Respondents take the position that even though a contract was consummated by the parties, yet this would not relieve, the appellant from an action on account of its tort; that respondents would have their election to proceed either against appellant for its tort or against Coleman for a breach of the contract; that a petition which states the delivery of a message for transmission and delivery to a telegraph company, the payment of the usual fee, and alleges negligence in the transmission or delivery of such message, states a cause of action and entitles the sender to recover all damages suffered, both general and special, citing section 3334, R. S. 1909, and Bliss v. Telegraph Co., 30 Mo. App. 103; and that it is wholly immaterial whether the undelivered message consummates a contract between the sender and sendee, citing McGregor v. Western Union Telegraph Co., 85 Mo. App. 308, Elam v. Western Union Telegraph Co., 113 Mo. App. 538, 88 S. W. 115, and Western Union Telegraph Co. v. Snow, 31 Tex. Civ. App. 275, 72 S. W. 250.
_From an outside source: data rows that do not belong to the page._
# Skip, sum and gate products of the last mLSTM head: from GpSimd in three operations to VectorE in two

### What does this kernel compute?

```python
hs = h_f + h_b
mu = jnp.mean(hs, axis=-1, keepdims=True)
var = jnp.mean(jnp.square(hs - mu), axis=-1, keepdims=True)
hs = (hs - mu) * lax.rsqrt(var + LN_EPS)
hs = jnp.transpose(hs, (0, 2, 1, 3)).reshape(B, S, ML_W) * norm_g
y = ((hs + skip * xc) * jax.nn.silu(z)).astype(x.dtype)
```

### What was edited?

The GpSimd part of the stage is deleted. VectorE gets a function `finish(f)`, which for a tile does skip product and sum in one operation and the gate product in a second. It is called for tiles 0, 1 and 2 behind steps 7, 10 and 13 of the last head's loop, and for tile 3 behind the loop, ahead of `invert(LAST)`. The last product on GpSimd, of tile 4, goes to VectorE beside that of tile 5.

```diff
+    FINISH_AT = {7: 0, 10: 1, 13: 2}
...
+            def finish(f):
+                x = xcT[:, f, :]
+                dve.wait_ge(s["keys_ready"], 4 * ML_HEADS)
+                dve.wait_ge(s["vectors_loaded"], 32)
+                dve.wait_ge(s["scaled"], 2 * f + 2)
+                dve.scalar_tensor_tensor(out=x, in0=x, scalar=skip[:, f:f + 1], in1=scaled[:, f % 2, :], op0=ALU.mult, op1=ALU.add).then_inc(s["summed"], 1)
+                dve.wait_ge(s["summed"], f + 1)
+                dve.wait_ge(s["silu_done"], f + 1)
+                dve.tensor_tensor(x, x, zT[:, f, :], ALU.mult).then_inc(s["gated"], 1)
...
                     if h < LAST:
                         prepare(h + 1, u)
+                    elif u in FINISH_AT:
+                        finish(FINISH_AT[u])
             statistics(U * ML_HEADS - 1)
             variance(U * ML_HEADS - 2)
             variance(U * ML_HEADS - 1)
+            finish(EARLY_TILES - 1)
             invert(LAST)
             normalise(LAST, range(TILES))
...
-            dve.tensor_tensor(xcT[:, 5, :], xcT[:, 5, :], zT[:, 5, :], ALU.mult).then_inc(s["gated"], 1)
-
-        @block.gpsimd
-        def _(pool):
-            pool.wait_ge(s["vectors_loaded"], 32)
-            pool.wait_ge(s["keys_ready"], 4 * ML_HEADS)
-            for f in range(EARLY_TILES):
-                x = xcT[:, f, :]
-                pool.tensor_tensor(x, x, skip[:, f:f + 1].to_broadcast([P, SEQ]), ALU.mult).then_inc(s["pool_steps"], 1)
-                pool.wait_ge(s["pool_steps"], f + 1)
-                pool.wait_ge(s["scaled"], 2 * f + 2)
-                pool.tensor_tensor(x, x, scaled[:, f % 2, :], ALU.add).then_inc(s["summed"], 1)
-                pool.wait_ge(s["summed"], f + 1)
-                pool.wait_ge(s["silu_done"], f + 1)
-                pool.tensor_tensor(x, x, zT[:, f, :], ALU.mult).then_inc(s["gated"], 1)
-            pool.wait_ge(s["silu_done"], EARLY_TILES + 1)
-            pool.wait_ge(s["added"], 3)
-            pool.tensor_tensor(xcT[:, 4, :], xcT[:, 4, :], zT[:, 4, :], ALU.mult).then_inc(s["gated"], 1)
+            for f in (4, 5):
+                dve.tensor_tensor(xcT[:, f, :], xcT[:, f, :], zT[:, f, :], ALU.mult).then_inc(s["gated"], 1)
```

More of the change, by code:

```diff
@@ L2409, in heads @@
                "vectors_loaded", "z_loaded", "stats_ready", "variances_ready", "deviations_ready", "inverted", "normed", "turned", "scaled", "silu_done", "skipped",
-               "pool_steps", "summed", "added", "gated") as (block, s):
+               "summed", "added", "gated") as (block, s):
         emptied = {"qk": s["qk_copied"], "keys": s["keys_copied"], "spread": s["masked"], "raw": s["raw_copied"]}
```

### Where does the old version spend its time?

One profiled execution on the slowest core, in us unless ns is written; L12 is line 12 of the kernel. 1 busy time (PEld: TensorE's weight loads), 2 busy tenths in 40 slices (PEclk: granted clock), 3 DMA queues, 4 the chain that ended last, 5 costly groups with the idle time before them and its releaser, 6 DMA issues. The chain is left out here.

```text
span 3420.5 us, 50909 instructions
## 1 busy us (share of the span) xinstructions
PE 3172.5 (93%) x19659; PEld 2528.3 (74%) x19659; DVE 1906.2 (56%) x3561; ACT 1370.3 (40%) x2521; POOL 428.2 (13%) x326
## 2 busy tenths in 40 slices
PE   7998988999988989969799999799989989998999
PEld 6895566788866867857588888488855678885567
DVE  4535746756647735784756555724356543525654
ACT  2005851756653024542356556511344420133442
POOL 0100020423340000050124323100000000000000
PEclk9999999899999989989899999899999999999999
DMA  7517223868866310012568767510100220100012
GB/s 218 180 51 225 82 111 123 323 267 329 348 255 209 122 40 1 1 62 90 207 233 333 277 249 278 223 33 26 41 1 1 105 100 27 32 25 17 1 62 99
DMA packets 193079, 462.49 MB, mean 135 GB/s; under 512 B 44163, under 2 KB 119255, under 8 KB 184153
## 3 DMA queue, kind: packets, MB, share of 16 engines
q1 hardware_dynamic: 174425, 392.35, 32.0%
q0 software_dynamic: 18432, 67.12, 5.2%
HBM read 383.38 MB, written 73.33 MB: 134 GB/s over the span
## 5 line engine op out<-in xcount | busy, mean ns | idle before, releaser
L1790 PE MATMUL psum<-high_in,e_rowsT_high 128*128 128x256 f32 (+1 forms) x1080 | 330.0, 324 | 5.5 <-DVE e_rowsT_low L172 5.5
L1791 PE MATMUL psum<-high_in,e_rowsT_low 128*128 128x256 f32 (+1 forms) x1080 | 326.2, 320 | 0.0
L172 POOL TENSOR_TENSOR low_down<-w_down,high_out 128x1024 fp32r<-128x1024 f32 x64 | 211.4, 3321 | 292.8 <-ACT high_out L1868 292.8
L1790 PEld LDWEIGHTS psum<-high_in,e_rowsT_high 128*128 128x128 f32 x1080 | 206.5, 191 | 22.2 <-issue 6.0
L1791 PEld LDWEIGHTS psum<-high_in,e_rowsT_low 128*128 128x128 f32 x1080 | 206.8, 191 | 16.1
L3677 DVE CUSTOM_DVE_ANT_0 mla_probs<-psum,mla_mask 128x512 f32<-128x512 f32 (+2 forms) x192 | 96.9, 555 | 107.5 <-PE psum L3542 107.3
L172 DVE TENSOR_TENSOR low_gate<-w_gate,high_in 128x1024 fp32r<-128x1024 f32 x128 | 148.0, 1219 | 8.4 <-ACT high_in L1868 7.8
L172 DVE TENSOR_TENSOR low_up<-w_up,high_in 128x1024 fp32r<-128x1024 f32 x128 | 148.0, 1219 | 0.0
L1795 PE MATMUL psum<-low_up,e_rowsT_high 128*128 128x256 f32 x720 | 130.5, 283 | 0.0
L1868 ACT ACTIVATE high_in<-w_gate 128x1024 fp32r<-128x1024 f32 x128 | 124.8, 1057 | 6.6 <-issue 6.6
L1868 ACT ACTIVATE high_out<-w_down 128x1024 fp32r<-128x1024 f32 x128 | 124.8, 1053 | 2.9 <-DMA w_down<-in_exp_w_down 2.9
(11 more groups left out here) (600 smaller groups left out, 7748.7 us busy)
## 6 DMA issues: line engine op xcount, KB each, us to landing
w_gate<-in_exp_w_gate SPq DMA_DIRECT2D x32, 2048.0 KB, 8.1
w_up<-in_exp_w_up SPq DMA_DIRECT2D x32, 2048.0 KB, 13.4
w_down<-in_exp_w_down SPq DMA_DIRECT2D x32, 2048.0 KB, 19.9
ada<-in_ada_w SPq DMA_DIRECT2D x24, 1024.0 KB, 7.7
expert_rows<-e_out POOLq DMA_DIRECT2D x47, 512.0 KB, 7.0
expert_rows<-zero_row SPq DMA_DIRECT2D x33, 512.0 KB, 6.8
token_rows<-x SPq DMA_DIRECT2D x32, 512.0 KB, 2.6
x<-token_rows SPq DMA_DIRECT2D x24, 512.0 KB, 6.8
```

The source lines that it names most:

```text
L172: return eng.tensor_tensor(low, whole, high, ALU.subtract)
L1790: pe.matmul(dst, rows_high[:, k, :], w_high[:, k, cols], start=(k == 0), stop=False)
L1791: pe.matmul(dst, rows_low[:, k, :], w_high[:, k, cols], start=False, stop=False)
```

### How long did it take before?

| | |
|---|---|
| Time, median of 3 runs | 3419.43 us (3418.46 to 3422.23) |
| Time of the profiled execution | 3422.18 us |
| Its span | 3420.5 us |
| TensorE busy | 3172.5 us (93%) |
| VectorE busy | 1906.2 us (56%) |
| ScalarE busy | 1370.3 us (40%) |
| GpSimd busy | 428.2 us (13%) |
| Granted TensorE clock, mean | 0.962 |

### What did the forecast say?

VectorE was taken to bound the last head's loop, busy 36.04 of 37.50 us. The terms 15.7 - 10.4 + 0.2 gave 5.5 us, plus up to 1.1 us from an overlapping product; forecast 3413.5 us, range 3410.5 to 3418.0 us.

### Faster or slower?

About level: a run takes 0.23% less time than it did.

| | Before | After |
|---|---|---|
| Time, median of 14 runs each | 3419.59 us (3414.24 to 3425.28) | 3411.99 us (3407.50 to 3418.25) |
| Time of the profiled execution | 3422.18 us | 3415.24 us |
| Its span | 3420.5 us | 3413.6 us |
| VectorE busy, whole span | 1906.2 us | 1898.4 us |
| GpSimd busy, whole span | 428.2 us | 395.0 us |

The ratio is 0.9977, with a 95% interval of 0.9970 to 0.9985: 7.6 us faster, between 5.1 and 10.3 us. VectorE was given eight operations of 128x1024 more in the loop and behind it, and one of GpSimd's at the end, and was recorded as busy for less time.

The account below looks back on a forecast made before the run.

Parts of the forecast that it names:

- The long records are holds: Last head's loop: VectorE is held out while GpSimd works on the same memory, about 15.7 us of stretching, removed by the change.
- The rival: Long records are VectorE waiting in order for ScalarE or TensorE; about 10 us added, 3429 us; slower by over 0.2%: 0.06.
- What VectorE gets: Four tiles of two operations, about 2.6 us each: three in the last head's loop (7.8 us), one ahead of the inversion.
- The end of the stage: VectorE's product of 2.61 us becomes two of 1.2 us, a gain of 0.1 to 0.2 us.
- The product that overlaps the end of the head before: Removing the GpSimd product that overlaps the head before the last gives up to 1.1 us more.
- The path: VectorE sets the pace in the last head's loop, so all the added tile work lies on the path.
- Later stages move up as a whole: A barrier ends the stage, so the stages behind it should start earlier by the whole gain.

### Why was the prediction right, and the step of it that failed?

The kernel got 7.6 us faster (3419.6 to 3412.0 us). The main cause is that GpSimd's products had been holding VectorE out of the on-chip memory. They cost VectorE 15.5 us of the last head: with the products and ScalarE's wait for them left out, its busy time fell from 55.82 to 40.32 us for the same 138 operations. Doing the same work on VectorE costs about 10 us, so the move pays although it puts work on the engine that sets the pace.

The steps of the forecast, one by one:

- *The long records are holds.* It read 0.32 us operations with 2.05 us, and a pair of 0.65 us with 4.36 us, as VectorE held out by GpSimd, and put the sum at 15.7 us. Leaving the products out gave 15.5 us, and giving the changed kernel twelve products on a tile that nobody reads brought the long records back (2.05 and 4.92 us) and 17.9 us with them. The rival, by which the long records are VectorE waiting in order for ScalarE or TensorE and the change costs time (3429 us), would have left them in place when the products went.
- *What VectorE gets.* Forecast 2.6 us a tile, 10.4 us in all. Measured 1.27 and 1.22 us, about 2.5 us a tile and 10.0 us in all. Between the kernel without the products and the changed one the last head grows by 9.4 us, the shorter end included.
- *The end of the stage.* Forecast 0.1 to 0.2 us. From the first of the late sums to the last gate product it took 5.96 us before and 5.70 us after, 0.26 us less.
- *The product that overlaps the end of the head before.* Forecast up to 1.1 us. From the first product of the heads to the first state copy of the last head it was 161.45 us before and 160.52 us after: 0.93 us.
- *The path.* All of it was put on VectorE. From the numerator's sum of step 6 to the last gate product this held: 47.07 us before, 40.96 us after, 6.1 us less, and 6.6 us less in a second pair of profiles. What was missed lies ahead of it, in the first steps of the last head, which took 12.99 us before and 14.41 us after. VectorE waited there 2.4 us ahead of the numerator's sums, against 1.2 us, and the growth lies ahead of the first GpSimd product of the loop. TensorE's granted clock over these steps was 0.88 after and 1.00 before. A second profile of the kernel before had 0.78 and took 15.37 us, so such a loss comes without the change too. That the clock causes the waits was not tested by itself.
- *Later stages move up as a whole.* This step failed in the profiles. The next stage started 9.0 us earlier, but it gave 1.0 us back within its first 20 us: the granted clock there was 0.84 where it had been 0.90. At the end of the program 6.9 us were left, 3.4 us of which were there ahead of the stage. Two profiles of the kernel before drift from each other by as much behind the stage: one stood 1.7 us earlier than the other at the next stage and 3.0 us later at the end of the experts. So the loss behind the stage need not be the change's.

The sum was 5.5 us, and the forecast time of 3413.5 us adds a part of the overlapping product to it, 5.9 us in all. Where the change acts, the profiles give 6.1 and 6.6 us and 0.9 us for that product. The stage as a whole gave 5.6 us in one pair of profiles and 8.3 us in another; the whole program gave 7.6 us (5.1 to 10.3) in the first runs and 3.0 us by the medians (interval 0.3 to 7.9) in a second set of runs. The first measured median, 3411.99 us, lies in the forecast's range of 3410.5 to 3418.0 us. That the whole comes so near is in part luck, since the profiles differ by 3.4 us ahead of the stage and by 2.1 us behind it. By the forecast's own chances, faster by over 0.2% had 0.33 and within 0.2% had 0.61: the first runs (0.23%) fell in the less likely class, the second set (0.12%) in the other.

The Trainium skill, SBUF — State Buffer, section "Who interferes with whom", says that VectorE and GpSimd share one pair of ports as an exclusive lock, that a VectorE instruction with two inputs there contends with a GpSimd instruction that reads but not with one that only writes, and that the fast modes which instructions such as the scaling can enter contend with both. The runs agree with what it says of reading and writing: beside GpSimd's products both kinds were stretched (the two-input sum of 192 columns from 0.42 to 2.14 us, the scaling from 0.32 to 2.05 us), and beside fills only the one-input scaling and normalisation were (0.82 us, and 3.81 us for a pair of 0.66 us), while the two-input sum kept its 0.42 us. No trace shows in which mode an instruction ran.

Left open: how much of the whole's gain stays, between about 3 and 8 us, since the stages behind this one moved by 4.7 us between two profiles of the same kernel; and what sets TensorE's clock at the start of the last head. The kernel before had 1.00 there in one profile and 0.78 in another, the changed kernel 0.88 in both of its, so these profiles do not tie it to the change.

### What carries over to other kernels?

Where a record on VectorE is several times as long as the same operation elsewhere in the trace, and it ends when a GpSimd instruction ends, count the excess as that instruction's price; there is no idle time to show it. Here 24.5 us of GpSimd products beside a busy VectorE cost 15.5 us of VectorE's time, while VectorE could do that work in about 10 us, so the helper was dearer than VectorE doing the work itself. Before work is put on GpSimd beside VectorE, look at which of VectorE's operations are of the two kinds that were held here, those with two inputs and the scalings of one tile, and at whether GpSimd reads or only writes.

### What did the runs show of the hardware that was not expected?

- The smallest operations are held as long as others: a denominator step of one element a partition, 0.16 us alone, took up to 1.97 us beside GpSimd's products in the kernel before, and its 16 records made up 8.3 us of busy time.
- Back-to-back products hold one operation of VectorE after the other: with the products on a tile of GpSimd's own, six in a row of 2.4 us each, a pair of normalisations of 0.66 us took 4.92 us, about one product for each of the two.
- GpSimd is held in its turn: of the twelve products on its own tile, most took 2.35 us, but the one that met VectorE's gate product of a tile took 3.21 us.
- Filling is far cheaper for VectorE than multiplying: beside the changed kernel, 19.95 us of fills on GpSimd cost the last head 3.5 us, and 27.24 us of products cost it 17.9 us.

In the case of McGregor v. Western Union Tel. Co., supra, the plaintiff received a letter from one Gates offering him work as a timber estimator at $5 per day, requesting plaintiff to answer by wire. Plaintiff answered by wire in these words, "I can come as P. G. Gates requested," which message, when received, was changed to these words, "I can't come as P. G. Gates requested." As a result of the change in the message plaintiff failed to get the position, and it was held that plaintiff was entitled to recover from...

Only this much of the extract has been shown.